Breathe.
Such a commonplace, everyday thing we do without even thinking about it. Yet breathing is integral in good mental health.
One of the things we forget to do when we’re anxious or frustrated is remember to breathe. We may breathe very fast and shallowly, or we may kind of hold our breath. Both lead to our body starting itself to feel anxious.
This is great for survival, but not so great if in already feeling anxious to begin with. When not faced with the circumstance of fighting a man-eating sabre-tooth tiger, added anxiety is not always helpful. Adding anxiety to anxiety creates the very cycle that can lead to panic.

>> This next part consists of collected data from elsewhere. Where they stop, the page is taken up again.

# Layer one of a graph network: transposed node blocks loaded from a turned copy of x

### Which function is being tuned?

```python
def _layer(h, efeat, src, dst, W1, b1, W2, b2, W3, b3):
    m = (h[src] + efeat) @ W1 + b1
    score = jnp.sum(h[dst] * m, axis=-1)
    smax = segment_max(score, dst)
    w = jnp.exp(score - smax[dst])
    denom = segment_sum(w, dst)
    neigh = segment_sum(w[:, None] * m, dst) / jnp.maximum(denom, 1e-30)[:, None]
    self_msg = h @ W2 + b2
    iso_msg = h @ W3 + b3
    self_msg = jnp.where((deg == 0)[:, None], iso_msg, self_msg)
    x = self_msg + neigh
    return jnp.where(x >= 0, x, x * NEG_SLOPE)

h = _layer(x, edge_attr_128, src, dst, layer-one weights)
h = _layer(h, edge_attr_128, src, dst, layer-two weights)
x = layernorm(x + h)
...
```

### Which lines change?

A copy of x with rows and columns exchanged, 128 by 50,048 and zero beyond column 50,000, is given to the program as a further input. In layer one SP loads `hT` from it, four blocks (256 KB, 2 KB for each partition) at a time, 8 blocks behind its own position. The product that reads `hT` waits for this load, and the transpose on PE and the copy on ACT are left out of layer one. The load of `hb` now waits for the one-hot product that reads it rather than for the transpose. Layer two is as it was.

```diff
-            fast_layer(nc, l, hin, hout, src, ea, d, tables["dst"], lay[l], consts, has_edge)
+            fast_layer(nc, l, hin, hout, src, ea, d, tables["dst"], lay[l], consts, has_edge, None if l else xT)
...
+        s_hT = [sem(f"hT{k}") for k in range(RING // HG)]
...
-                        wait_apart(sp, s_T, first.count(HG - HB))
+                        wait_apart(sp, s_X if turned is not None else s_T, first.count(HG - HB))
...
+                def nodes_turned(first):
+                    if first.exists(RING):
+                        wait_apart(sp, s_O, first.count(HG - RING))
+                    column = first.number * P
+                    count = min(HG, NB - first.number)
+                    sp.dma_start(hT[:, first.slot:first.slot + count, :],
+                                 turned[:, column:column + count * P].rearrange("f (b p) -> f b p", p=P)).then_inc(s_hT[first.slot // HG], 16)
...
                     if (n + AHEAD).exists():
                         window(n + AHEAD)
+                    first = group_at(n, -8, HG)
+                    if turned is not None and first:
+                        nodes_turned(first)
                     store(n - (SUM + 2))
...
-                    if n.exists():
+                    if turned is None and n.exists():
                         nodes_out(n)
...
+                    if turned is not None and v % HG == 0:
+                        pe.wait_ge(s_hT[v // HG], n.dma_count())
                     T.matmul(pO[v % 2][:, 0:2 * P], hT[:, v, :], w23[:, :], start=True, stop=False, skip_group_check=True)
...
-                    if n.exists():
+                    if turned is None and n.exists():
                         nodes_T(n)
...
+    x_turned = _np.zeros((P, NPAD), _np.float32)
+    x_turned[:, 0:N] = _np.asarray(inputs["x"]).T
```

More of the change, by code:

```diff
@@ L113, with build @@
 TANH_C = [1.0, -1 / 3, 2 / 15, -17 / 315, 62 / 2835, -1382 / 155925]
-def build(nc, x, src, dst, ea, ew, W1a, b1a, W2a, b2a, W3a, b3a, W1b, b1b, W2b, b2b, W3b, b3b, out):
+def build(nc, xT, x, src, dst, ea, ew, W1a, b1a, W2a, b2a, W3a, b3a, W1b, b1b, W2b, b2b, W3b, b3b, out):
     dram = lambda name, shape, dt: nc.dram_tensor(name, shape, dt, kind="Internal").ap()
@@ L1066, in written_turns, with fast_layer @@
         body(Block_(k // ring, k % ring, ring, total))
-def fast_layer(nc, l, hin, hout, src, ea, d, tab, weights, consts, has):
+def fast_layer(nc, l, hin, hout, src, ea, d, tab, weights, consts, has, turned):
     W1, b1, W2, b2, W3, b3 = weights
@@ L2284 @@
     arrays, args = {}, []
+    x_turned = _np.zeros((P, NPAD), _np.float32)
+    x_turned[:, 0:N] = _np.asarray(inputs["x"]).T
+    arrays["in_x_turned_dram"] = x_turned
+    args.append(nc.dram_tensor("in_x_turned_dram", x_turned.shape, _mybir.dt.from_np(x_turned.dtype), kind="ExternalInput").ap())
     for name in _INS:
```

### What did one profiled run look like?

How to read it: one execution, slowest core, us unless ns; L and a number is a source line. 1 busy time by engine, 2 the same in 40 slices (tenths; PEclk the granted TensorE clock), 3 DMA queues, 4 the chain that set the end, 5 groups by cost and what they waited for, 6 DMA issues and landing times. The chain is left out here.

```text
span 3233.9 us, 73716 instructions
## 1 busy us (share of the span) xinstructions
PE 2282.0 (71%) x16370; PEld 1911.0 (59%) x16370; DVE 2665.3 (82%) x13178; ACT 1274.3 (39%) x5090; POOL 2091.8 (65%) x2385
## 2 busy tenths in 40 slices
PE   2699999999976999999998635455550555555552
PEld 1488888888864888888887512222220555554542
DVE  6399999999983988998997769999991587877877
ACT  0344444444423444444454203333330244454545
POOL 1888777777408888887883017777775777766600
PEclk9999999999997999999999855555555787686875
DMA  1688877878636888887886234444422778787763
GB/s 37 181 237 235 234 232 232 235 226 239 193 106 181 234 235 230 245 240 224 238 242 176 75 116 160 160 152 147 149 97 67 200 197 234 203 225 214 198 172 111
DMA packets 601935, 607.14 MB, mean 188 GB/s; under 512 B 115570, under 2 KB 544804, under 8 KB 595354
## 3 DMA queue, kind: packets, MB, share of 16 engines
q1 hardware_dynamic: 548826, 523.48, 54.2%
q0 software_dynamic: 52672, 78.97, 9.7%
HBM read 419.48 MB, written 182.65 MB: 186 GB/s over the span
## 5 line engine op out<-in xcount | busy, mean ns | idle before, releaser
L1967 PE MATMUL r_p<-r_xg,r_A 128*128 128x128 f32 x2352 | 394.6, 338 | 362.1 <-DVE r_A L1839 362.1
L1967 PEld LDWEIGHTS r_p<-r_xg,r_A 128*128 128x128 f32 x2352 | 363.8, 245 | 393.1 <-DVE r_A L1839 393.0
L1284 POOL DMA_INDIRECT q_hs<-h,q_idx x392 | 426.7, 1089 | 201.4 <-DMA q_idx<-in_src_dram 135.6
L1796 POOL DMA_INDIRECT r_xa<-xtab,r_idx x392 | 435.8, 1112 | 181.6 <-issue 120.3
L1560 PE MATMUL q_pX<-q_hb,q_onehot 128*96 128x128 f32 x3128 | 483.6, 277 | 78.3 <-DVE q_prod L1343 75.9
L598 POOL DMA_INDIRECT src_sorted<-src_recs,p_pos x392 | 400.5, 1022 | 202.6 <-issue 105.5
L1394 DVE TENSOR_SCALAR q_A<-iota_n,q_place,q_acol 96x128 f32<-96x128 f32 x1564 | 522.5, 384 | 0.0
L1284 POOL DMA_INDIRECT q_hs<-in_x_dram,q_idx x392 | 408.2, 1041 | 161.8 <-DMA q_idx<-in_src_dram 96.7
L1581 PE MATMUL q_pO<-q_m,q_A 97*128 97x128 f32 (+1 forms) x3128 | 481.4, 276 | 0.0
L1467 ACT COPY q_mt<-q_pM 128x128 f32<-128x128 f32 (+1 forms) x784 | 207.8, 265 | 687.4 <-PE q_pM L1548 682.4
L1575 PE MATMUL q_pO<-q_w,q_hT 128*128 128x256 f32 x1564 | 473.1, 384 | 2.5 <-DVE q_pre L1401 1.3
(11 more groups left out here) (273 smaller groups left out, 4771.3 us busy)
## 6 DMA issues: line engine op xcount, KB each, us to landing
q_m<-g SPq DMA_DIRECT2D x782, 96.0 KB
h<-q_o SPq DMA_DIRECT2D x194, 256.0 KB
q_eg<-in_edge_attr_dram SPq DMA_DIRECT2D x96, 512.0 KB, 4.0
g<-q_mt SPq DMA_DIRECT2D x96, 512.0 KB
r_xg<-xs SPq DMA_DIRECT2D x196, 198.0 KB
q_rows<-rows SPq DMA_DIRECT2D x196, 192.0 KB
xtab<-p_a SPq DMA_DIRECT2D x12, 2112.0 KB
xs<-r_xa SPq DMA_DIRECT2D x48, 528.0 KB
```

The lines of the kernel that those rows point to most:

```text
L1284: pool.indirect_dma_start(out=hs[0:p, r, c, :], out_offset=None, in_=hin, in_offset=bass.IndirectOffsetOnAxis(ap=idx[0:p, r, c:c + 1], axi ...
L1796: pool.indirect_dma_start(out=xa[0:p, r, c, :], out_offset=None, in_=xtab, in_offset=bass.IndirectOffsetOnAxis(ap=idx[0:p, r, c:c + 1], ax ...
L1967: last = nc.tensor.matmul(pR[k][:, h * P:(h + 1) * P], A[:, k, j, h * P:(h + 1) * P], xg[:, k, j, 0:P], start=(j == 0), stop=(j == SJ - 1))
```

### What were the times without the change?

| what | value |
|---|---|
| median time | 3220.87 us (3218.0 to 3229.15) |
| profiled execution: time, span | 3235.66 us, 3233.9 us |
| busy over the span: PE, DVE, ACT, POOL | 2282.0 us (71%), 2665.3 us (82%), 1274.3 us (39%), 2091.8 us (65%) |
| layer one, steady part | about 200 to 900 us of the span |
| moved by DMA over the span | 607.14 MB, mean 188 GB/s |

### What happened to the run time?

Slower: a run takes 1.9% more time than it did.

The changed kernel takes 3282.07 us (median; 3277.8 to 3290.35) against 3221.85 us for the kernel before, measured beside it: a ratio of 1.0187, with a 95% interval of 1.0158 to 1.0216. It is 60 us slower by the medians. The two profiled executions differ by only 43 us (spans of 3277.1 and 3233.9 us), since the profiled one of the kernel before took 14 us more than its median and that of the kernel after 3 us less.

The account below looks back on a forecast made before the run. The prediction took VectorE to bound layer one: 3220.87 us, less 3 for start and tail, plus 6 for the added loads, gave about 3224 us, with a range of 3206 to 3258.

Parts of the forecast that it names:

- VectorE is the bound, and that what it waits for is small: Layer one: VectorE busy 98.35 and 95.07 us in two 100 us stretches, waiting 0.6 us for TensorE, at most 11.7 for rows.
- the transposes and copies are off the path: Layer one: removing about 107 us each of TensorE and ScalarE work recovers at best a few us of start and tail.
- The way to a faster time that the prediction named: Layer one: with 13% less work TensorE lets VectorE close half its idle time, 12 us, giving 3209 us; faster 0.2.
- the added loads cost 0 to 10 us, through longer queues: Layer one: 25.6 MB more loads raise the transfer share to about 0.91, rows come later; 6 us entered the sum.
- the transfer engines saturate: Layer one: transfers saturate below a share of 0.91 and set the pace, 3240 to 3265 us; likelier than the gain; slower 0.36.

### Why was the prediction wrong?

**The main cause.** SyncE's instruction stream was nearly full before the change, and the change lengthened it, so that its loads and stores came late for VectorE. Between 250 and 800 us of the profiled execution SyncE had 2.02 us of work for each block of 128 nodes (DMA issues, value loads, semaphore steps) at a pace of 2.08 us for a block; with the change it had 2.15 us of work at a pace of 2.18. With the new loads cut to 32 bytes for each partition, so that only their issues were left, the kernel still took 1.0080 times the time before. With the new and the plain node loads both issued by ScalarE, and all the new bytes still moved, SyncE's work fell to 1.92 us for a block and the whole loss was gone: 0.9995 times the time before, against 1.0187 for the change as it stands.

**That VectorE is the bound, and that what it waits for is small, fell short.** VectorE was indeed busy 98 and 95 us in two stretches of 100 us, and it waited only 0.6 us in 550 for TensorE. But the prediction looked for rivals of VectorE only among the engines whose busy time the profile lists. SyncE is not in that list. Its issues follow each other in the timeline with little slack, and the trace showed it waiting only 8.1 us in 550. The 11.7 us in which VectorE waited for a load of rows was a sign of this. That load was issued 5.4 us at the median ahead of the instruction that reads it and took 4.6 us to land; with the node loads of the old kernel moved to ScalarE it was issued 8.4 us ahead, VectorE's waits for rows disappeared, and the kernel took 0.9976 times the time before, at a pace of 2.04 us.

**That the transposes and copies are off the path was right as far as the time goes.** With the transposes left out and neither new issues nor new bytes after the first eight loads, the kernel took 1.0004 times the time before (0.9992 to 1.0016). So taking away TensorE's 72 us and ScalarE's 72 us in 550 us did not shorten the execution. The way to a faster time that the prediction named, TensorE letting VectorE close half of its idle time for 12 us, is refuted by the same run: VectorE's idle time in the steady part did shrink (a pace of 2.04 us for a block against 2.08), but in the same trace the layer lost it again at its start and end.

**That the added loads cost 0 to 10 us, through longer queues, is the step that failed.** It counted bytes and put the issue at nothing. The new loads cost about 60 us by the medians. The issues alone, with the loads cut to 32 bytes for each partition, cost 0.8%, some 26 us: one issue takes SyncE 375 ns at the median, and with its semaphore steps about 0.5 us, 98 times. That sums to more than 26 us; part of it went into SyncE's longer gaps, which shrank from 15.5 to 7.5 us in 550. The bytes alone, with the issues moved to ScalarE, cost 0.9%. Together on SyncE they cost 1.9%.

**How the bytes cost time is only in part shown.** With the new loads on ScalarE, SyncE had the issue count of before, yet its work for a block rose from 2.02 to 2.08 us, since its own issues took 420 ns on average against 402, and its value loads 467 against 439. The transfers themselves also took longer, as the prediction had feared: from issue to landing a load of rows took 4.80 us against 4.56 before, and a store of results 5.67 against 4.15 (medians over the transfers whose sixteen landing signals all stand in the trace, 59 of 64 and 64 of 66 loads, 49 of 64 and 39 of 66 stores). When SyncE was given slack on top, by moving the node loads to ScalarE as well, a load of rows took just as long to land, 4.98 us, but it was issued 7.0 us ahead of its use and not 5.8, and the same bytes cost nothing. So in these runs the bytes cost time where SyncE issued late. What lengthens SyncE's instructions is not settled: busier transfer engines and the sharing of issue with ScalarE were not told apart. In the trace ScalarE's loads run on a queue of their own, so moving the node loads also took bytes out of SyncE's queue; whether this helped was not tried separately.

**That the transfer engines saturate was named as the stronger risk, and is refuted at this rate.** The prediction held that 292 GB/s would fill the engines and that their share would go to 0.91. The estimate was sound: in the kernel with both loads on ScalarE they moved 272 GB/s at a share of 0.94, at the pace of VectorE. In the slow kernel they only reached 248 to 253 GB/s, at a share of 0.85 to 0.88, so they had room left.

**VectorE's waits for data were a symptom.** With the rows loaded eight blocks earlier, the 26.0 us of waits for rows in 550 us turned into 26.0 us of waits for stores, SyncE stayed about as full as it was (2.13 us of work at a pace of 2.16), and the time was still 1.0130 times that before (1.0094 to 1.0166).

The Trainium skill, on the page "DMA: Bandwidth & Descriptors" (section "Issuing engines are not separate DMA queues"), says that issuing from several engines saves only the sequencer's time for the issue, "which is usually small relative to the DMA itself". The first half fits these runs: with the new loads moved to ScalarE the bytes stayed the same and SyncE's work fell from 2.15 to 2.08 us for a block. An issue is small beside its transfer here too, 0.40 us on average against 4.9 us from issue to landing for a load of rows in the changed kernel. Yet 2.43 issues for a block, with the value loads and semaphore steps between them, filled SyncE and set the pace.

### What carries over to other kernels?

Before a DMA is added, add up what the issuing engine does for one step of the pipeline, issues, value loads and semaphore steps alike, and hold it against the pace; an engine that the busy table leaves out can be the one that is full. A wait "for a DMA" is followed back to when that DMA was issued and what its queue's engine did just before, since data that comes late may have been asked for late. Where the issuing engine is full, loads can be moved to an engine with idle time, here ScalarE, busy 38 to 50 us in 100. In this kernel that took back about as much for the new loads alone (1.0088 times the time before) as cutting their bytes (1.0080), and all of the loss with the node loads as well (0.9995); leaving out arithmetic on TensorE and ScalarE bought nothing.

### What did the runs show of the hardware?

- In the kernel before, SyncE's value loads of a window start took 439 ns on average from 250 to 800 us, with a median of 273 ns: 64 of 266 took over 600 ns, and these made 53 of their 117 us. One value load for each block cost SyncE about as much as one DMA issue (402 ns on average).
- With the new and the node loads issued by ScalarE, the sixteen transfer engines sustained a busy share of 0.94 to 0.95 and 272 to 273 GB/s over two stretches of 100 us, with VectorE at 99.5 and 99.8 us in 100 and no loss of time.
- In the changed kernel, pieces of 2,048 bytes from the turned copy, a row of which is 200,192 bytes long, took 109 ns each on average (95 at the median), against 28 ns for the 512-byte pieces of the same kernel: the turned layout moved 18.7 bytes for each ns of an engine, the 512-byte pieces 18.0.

You can see where this is heading. And that’s exactly what our mind does! Adding a flurry of fearful thoughts and disaster which can be self-fulfilling prophecies, at least at first, “Oh no, see how I feel. Oh my gosh, am I going crazy. Oh, and now I can’t breathe. . …I must be going crazy”. We are like a day-time soap opera plunging into the plot line, experiencing ‘change’ dramatically in real time yet repetitively the story does not really change, and we are not necessarily aware of the loop or a way out.
I have experienced this personally myself in both small ways and large, but it is usually the smaller stuff that slips underneath the radar, and requires more awareness and discipline in developing the craft of breathing and mindfulness. If you always do what you’ve always done, you’ll always get what you have always gotten. Instead of the repetitive loop of anxiety and panic: Breathe!
A great article that recently came out from the New York Times, Breathe. Exhale. Repeat: The Benefits of Controlled Breathing, which outlines the necessity of learning to breathe.
Take a deep breath, expanding your belly. Pause. Exhale slowly to the count of five. Repeat four times.
You have just calmed your nervous system. Controlled breathing has been shown to reduce stress, increase alertness, and boost your immune system.

Science is just beginning to provide evidence that the benefits of controlled breathing are real. Studies have found, for example, that breathing practices can help reduce symptoms associated with anxiety, insomnia, posttraumatic stress disorder, depression and attention deficit disorder. How controlled breathing may promote healing remains a source of scientific study. One theory is that controlled breathing can change the response of the body’s autonomic nervous system, which controls unconscious processes such as heart rate and digestion as well as the body’s stress response, says Dr. Richard Brown, an associate clinical professor of psychiatry at Columbia University and coauthor of “The Healing Power of the Breath.”
Consciously changing the way you breathe appears to send a signal to the brain to adjust the parasympathetic branch of the nervous system, which can slow heart rate and digestion and promote feelings of calm as well as the sympathetic system, which controls the release of stress hormones like cortisol.
Many maladies, such as anxiety and depression, are aggravated or triggered by stress. “I have seen patients transformed by adopting regular breathing practices,” says Dr. Brown, who has a private practice in Manhattan and teaches breathing workshops around the world. When you take slow, steady breaths, your brain gets the message that all is well and activates the parasympathetic response, said Dr. Brown. When you take shallow rapid breaths or hold your breath, the sympathetic response is activated. “If you breathe correctly, your mind will calm down,” said Dr. Patricia Gerbarg, assistant clinical professor of psychiatry at New York Medical College and Dr. Brown’s coauthor.
The small detail of what we do matters. Those first three or four breaths at the start of some ‘closer anxiousness’ may help settle the system. That may be all you need. Knowing how anxiety or panic cycles can occur helps build some cognitive slowdown, and further ease our distress.
If our greatest fear, for instance, is of open spaces, it’s not the open space itself that produces the anxiety but the fear that we may break down and lose it in front of others. Usually this never happens, but the fear does. And it is the fear that is disabling, and may need a stepped graduated exposure to that which we are uncomfortable. But I digress.
So if you are struggling at the moment, and you already have some experience with this, I encourage you to come back to the basics, and practice the craft of healing. Review that which you have overlooked or lost sight. And do not overlook the importance of the simple because it is the basis of everything. Maybe that is all you need at the moment.
Awareness, and breathe. Discipline over the simple.